Londyńskie metro ma własne gatunki komarów.
Londyńskie metro to raj dla szkodników zwierzęcych. I nie jest to zaskakujące, ponieważ w rzeczywistości jest to podziemna sieć ciepłych ciemnych tuneli pod jednym z najbardziej ruchliwych miast na świecie. Jednak oprócz szczurów i nietoperzy zamieszkujących ten ogromny labirynt, jest jeszcze inny nieprzyjemny mieszkaniec.
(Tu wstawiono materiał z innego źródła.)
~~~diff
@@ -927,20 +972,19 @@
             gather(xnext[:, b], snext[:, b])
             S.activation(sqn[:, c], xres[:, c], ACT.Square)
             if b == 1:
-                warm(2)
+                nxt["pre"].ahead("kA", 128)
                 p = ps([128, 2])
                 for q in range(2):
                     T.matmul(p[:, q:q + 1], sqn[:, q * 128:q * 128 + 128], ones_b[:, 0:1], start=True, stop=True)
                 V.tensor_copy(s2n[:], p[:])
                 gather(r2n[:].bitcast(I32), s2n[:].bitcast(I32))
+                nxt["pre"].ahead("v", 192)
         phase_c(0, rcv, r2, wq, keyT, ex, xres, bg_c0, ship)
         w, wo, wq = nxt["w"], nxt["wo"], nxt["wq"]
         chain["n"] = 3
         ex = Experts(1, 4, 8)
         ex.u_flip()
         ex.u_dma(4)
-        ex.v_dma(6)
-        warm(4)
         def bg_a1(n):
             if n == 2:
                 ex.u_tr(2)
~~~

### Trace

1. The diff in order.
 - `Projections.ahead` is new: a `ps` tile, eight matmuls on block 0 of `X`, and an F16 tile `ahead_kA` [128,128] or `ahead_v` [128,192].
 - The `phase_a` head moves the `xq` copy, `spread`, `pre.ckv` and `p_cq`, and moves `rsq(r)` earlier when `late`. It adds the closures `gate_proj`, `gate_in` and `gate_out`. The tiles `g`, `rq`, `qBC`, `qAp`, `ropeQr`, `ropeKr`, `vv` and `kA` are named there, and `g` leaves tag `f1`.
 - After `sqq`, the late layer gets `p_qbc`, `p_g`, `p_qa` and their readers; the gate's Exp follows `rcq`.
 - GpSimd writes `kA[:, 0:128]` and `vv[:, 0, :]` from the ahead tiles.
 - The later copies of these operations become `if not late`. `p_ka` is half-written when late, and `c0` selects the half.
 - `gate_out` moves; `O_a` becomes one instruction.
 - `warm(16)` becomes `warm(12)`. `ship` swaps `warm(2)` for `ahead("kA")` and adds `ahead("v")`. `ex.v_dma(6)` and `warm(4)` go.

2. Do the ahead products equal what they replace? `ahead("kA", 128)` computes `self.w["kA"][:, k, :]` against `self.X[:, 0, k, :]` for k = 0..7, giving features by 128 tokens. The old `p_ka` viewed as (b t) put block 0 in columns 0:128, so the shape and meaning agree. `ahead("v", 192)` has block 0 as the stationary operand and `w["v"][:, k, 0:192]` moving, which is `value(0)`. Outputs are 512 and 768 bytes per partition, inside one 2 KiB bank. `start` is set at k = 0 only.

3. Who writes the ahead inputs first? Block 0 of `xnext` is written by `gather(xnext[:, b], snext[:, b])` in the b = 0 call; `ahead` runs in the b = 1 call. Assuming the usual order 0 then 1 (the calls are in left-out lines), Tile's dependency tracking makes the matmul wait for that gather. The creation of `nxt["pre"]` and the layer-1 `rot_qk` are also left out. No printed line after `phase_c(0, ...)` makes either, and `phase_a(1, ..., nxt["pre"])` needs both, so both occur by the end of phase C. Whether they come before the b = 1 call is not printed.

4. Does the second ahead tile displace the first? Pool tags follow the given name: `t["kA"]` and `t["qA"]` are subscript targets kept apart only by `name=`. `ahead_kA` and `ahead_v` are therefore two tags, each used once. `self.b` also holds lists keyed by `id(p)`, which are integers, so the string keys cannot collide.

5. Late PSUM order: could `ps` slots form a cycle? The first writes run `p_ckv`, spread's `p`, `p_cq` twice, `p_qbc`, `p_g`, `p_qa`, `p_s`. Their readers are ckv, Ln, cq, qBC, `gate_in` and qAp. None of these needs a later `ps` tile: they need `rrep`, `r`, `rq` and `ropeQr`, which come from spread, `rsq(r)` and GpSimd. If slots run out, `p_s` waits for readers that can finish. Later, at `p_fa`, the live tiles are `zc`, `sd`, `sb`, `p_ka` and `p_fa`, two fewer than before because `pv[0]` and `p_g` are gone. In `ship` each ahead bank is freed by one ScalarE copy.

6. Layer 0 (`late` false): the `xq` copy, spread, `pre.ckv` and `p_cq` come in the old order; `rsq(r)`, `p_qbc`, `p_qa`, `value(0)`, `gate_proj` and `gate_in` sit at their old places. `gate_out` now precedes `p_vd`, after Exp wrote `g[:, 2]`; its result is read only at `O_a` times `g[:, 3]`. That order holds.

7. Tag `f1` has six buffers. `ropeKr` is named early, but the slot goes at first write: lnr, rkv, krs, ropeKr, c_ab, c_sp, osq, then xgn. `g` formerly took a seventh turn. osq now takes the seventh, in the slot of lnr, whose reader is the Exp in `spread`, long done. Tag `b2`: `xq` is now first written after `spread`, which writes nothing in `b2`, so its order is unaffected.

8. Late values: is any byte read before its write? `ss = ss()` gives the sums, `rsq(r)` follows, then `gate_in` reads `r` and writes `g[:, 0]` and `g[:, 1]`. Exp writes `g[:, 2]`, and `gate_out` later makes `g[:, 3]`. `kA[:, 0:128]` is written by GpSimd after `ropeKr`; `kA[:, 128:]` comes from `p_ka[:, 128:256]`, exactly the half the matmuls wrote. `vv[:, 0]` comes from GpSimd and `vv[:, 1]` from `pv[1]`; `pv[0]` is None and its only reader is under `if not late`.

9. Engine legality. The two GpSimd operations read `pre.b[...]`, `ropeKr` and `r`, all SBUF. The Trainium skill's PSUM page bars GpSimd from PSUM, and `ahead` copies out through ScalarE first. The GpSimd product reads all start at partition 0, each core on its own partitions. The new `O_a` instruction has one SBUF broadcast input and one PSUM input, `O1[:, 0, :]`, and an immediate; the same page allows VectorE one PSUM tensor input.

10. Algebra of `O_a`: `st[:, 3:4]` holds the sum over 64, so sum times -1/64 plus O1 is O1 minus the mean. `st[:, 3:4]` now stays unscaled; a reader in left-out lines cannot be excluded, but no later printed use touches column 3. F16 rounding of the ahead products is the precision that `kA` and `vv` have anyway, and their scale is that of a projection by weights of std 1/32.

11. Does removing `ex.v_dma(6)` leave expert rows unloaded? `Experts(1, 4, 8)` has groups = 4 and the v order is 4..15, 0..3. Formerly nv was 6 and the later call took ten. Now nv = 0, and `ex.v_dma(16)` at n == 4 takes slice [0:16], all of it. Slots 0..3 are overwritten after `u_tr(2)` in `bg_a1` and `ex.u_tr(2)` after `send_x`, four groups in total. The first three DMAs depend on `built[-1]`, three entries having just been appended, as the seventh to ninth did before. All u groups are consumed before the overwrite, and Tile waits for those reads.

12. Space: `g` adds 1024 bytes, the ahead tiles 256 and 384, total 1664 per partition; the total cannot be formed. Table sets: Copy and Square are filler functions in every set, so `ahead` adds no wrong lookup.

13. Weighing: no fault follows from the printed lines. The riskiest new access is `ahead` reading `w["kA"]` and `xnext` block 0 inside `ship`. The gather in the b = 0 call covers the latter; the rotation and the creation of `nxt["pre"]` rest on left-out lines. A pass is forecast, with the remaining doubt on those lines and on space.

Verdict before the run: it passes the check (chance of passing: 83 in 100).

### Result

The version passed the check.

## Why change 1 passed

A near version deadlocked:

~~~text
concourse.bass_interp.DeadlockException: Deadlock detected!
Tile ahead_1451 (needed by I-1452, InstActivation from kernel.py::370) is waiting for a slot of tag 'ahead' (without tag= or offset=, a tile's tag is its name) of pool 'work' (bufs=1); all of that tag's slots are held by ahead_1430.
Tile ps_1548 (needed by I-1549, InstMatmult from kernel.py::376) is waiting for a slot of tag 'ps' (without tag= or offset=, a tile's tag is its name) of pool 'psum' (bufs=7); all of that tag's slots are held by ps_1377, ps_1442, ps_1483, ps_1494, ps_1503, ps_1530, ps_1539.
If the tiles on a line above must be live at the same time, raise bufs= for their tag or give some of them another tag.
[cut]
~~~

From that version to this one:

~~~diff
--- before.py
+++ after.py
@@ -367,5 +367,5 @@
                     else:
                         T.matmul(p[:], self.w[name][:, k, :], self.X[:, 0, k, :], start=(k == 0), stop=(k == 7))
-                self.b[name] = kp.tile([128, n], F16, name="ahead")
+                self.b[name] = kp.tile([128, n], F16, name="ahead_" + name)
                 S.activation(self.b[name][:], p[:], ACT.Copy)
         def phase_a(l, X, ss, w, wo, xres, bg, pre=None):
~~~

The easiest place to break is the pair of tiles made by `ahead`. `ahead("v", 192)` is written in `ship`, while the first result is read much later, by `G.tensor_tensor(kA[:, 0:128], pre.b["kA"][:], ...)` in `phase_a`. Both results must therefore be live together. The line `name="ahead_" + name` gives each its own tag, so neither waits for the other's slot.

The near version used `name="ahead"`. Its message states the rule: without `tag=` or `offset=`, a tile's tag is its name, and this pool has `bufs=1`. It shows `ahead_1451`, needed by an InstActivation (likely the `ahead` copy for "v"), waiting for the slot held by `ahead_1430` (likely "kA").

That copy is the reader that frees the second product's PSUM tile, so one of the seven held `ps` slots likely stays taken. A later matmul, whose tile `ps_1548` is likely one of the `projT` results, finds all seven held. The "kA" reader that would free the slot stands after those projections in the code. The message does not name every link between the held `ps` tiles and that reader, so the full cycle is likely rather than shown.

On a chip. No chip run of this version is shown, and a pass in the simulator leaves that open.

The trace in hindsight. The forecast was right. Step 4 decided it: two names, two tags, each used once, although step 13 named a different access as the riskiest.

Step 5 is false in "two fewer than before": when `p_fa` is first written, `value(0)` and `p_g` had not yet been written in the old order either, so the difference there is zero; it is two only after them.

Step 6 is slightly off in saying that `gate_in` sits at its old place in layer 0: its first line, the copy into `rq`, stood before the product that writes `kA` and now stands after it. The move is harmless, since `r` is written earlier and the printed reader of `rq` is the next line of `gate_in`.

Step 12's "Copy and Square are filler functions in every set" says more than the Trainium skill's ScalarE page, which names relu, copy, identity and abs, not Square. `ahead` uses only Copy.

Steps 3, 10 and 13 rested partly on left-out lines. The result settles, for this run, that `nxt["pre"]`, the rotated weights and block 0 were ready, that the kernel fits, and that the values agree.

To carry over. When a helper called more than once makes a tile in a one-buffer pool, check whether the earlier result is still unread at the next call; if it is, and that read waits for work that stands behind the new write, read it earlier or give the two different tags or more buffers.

To jest Culex pipiens f. molestus, znany również jako „London Underground Mosquito”.
Genetycy Kate Byrne i Richard Nichols zgłosili to po raz pierwszy w swoich badaniach z 1999 roku. Ich praca została nazwana „Culex pipiens w tunelach londyńskiego metra: różnice między populacjami naziemnymi i podziemnymi”. Ten gatunek komara jest unikalny dla londyńskiego metra. Udało mu się przystosować do tego surowego podziemnego środowiska, przetrwać tam i osiągnąć dobrobyt.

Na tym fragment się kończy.